Since I last left you, Brad and I went on a half a dozen more dates — from a fun sushi dinner to dinner at his place to a microbrewery tour and sampling. Gosh, we’ve had fun! We’re flirty and cute together — and I love how boyish-looking he is!
And all the while, I continued to wonder if this was going anywhere. Between our parenting schedules, we managed to see each other every ten days to two weeks — which was simply not enough for me to feel a growing emotional closeness. He greeted me with such affection that, even if I was feeling a little grumpy about the interval between our dates or the quality of our communication between times, any tension simply dissipated on contact.

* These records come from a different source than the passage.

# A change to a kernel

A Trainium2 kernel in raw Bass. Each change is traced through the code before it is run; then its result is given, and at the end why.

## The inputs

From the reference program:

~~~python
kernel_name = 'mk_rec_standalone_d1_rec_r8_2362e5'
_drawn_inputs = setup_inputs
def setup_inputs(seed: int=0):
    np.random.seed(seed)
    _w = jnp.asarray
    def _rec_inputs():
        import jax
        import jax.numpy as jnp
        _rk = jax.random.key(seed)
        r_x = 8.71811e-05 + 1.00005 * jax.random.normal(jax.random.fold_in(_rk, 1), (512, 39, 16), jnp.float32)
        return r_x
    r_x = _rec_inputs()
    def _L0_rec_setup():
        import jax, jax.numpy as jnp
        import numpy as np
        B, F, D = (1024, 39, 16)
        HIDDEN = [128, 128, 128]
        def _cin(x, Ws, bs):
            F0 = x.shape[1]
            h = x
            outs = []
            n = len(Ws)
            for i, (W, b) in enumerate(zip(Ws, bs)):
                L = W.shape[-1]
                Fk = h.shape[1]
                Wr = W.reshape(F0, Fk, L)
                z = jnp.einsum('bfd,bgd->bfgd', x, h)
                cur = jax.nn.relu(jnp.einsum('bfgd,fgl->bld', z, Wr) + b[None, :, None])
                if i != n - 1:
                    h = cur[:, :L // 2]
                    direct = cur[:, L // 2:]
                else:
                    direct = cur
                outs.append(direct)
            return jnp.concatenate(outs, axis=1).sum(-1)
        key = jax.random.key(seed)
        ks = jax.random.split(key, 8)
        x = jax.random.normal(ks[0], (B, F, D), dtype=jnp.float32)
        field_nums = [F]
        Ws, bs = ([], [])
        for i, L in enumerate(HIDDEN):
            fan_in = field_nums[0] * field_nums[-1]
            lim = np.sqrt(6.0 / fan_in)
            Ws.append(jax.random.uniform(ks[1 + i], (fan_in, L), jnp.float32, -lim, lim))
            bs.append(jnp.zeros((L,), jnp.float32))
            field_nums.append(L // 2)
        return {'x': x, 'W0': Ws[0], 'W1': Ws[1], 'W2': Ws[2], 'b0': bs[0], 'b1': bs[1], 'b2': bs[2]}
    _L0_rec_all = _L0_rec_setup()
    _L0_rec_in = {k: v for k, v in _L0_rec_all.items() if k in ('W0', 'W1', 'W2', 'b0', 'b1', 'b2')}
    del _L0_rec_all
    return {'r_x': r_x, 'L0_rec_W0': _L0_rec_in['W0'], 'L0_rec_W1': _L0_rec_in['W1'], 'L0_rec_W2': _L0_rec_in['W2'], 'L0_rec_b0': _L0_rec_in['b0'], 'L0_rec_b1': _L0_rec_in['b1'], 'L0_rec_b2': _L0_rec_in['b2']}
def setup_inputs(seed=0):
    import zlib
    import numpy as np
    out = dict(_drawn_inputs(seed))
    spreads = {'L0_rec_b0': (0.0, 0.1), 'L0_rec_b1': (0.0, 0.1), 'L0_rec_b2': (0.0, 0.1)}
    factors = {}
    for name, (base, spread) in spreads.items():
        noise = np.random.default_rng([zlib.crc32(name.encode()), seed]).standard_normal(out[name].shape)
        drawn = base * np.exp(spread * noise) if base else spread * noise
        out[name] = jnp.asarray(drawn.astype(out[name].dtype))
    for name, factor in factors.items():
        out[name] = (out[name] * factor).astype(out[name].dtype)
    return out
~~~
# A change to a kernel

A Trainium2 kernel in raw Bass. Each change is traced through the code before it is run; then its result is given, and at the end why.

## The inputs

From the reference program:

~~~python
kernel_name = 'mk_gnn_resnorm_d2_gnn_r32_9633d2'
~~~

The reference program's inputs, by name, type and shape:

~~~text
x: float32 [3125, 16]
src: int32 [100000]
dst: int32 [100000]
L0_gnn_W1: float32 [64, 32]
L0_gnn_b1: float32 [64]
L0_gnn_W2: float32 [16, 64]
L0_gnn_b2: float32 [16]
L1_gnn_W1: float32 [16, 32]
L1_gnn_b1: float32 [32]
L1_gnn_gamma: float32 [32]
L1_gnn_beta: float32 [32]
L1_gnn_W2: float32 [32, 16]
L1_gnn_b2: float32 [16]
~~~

Finally, after our evening the brewery, I said to him: “You know one of the things that I find so attractive about you is that you’re so ‘F*CK YEAH!’ about life…so if I’m anything less than a ‘F*CK YEAH!’ to you, you’ve got to cut me loose.”
Without hesitation, he exclaimed, “F*CK YES!”

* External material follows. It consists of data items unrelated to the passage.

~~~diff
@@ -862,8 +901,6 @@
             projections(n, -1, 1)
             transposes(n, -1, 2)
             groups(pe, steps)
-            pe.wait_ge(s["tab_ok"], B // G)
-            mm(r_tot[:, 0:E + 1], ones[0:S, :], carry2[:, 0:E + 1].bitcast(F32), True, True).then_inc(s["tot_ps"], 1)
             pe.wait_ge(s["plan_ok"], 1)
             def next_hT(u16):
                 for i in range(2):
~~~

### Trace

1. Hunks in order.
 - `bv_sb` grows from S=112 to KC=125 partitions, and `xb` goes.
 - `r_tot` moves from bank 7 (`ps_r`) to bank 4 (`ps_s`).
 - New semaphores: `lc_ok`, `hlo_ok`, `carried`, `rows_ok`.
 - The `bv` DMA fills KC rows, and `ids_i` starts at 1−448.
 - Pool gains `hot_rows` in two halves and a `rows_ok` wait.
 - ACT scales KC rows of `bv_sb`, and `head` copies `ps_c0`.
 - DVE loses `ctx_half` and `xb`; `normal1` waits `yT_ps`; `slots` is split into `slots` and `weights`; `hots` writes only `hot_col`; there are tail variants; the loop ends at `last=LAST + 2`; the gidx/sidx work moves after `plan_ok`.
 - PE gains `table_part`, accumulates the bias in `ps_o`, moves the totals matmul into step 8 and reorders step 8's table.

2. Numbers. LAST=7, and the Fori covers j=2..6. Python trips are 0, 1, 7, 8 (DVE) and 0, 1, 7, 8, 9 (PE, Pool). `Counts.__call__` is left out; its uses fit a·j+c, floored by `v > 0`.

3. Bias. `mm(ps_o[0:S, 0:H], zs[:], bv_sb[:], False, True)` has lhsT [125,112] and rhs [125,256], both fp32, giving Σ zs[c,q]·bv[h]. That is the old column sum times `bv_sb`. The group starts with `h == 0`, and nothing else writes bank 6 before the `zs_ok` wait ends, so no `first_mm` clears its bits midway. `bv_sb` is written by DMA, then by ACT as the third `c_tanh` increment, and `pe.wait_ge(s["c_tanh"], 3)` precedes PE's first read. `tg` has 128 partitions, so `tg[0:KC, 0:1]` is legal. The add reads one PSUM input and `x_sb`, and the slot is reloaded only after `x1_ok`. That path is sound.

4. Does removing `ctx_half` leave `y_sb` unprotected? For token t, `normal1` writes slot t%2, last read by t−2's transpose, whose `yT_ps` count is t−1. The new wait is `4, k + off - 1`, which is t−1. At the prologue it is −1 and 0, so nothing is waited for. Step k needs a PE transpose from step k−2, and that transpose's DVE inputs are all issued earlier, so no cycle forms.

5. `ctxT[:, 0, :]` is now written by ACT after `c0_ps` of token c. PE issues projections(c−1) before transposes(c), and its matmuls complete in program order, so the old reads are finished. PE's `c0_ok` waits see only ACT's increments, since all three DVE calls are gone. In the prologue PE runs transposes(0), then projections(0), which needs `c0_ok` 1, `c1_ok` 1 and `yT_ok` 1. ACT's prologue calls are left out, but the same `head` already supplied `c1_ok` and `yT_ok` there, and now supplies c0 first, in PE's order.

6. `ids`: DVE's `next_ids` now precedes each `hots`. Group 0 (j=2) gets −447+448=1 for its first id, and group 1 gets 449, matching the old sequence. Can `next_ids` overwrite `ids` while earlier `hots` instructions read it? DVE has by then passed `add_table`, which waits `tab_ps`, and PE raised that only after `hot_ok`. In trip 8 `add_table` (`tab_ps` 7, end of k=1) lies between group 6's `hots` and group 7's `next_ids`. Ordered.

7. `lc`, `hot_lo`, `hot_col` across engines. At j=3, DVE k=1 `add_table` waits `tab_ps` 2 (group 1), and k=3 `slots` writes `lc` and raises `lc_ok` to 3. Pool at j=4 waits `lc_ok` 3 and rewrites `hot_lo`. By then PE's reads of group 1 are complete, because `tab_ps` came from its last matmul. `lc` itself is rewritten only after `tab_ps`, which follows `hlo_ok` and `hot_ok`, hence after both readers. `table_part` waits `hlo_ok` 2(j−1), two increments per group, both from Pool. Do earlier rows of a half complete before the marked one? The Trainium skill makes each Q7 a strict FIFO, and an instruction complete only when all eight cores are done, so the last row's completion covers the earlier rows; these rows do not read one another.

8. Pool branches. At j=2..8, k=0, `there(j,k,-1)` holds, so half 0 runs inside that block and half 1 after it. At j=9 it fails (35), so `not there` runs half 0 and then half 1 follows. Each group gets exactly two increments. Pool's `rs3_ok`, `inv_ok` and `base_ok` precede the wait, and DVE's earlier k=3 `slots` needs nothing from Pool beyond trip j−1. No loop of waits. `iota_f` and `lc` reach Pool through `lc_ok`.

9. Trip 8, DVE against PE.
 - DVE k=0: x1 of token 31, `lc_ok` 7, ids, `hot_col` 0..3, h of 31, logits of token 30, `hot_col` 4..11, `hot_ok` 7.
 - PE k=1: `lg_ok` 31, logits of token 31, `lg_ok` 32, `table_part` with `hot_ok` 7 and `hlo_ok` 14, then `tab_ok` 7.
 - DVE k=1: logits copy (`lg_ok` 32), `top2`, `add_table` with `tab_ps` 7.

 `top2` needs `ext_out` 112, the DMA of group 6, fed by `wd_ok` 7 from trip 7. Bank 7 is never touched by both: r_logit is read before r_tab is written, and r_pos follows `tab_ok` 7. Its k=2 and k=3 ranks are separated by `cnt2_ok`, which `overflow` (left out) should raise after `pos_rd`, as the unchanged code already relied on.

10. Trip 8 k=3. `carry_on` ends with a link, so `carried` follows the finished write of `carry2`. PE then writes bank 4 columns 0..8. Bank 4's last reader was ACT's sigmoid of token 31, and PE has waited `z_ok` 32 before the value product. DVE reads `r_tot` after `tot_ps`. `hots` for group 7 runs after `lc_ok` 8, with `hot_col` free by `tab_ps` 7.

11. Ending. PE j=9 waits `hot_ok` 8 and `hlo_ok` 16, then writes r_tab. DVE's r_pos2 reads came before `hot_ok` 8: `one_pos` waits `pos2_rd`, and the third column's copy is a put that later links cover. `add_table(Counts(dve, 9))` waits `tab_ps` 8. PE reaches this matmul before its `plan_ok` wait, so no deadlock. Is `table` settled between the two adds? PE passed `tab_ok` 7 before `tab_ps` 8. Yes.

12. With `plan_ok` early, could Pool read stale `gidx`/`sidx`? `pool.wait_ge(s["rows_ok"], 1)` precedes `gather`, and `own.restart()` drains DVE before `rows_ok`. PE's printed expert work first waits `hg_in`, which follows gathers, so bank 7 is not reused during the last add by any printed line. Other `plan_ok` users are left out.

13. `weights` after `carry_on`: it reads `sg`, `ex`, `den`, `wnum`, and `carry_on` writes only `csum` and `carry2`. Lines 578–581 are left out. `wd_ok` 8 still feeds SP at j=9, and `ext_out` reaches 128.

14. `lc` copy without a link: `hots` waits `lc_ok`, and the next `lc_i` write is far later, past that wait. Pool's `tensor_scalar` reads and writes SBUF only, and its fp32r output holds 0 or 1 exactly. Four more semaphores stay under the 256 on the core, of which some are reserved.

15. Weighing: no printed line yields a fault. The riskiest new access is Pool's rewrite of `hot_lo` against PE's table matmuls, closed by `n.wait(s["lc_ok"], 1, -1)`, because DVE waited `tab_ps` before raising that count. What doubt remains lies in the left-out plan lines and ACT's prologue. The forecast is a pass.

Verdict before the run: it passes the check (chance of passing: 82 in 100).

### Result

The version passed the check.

And we kissed (some more). And talked about whether we were ready to be in a relationship…YES! And we talked about meeting him meeting my children and our consummating the relationship (remember my rule: intercourse only after exclusivity) and other things to come. And even if we hadn’t yet negotiated all of the details, I tossed and turned for hours that night with the giddiness of a schoolgirl so so happy that I could now call Brad my “boyfriend.”
As a few days went by, it became clear that the momentum had not, in fact, changed. Nor had our communication: while mine might be sweet and flirty, his was tactical / functional — the sort of communication you might get from a husband…or an even more disinterested party, e.g.:
“I’m in training today. How’s your morning?”